À l’approche des élections municipales de 2026, le réseau Tempo, qui fédère les acteurs des musiques actuelles de la métropole grenobloise, relance le débat sur la politique culturelle locale. Regroupant 25 structures – salles de concert, festivals, producteurs et productrices de spectacles, studios d’enregistrement et acteurs de l’éducation populaire – Tempo représente un écosystème culturel dense, pilier de la vitalité artistique du territoire.
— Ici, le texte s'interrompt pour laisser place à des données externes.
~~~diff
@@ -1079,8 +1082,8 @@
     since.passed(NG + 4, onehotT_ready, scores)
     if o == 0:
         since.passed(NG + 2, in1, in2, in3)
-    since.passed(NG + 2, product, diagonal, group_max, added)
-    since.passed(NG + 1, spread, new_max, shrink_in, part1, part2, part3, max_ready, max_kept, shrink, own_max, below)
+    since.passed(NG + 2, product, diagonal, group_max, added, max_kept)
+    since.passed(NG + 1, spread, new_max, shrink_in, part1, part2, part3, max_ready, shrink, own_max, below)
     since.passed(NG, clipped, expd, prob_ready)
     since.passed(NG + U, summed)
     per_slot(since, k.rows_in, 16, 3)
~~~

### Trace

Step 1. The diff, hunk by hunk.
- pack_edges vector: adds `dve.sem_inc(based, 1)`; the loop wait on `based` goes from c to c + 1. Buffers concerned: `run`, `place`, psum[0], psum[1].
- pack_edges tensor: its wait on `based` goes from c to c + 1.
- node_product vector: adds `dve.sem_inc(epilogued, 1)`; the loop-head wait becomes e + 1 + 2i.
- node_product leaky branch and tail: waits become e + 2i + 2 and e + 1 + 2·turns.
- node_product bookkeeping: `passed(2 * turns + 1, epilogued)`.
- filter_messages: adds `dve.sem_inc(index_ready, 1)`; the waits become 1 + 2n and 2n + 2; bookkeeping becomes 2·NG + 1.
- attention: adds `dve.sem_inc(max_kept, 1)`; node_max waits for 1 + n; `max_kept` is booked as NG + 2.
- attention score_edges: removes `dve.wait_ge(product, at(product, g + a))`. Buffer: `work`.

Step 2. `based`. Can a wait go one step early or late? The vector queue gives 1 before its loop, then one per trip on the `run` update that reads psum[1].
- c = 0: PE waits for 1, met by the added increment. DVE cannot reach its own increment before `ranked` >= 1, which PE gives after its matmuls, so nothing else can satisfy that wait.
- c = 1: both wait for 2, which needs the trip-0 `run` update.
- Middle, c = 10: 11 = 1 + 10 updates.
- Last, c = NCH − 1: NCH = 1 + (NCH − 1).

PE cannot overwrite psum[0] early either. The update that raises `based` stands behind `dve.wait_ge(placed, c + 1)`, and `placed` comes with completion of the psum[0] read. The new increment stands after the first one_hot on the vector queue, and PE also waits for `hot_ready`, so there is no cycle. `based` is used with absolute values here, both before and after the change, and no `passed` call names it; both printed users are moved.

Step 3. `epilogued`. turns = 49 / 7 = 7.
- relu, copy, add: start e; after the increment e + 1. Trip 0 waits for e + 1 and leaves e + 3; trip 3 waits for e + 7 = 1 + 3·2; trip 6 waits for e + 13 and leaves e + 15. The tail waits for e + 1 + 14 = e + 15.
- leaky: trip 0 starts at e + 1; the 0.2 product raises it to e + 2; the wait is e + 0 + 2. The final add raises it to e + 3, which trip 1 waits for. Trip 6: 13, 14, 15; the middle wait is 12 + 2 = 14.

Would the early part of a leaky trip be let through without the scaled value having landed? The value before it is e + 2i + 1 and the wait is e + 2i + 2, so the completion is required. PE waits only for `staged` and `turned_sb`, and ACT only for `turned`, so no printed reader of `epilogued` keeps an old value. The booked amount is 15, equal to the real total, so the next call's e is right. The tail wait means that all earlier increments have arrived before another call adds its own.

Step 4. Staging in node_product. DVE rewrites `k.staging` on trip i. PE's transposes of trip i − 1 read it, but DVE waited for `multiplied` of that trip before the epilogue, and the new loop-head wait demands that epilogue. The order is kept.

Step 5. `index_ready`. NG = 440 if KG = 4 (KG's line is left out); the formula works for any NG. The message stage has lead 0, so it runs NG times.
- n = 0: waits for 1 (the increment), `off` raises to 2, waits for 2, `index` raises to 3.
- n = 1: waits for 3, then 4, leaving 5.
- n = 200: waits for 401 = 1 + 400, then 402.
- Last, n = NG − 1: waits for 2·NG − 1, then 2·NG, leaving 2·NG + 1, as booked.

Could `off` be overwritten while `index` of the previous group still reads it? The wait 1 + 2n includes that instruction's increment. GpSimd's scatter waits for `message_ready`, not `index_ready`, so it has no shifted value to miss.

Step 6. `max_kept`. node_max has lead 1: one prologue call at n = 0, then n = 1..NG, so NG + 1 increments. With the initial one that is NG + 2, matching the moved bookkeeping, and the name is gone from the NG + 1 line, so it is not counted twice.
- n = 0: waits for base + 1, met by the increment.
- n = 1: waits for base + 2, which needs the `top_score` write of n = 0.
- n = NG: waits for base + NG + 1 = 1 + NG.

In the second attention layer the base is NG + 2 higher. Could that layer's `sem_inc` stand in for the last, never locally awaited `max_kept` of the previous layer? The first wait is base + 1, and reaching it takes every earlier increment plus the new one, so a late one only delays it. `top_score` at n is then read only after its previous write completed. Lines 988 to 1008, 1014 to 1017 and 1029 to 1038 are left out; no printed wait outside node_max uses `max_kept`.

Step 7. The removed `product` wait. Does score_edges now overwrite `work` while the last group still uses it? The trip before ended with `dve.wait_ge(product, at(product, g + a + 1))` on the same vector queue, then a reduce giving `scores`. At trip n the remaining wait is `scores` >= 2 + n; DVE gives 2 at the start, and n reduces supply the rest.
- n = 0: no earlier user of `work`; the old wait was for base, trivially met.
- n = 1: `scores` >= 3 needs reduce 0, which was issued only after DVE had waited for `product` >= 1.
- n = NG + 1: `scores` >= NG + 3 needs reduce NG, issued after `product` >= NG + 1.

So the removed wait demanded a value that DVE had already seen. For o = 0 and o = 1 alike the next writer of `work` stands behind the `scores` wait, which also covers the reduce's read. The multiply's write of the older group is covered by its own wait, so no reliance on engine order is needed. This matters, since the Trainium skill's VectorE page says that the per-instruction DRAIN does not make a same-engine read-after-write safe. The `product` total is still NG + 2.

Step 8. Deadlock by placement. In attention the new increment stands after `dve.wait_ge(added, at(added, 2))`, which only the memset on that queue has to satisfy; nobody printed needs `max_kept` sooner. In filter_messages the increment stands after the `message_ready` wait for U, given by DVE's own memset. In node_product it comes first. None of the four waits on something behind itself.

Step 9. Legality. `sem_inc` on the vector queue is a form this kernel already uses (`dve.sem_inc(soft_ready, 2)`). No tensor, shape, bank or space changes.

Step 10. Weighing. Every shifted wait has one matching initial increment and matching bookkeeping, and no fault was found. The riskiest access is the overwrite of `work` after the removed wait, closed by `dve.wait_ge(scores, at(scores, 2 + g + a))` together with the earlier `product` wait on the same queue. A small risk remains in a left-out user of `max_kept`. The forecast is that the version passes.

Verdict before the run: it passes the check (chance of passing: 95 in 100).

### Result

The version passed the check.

Ces structures, pour la plupart soutenues par des financements publics, notamment communaux, œuvrent au quotidien pour la création artistique et l’accès à la culture pour tous. Un engagement d’autant plus crucial dans un contexte national marqué par une fragilisation croissante des budgets culturels.
Grenoble fait figure d’exception en consacrant près de 10 % de son budget municipal à la culture, contre 7,6 % en moyenne pour les communes françaises. Cela représente environ 27 millions d’euros par an. Une politique volontariste saluée par le secteur, mais qui ne garantit pas pour autant sa pérennité face aux restrictions budgétaires observées à tous les niveaux des collectivités.
Comme en 2014 et en 2020, Tempo a donc décidé d’interroger les futurs candidats à la mairie de Grenoble sur leur vision et leurs engagements en matière de politique culturelle. Les échanges porteront notamment sur le budget alloué à la culture, la place de la culture nocturne, les actions culturelles, les grands équipements et événements de la Ville, ainsi que sur la liberté de création.
Un temps de rencontre publique est organisé le mercredi 14 janvier 2026 à 18h, à l’Ampérage (163 cours Berriat, Grenoble). La soirée débutera par une introduction consacrée aux musiques actuelles, assurée par Philippe Teillet, maître de conférences en sciences politiques.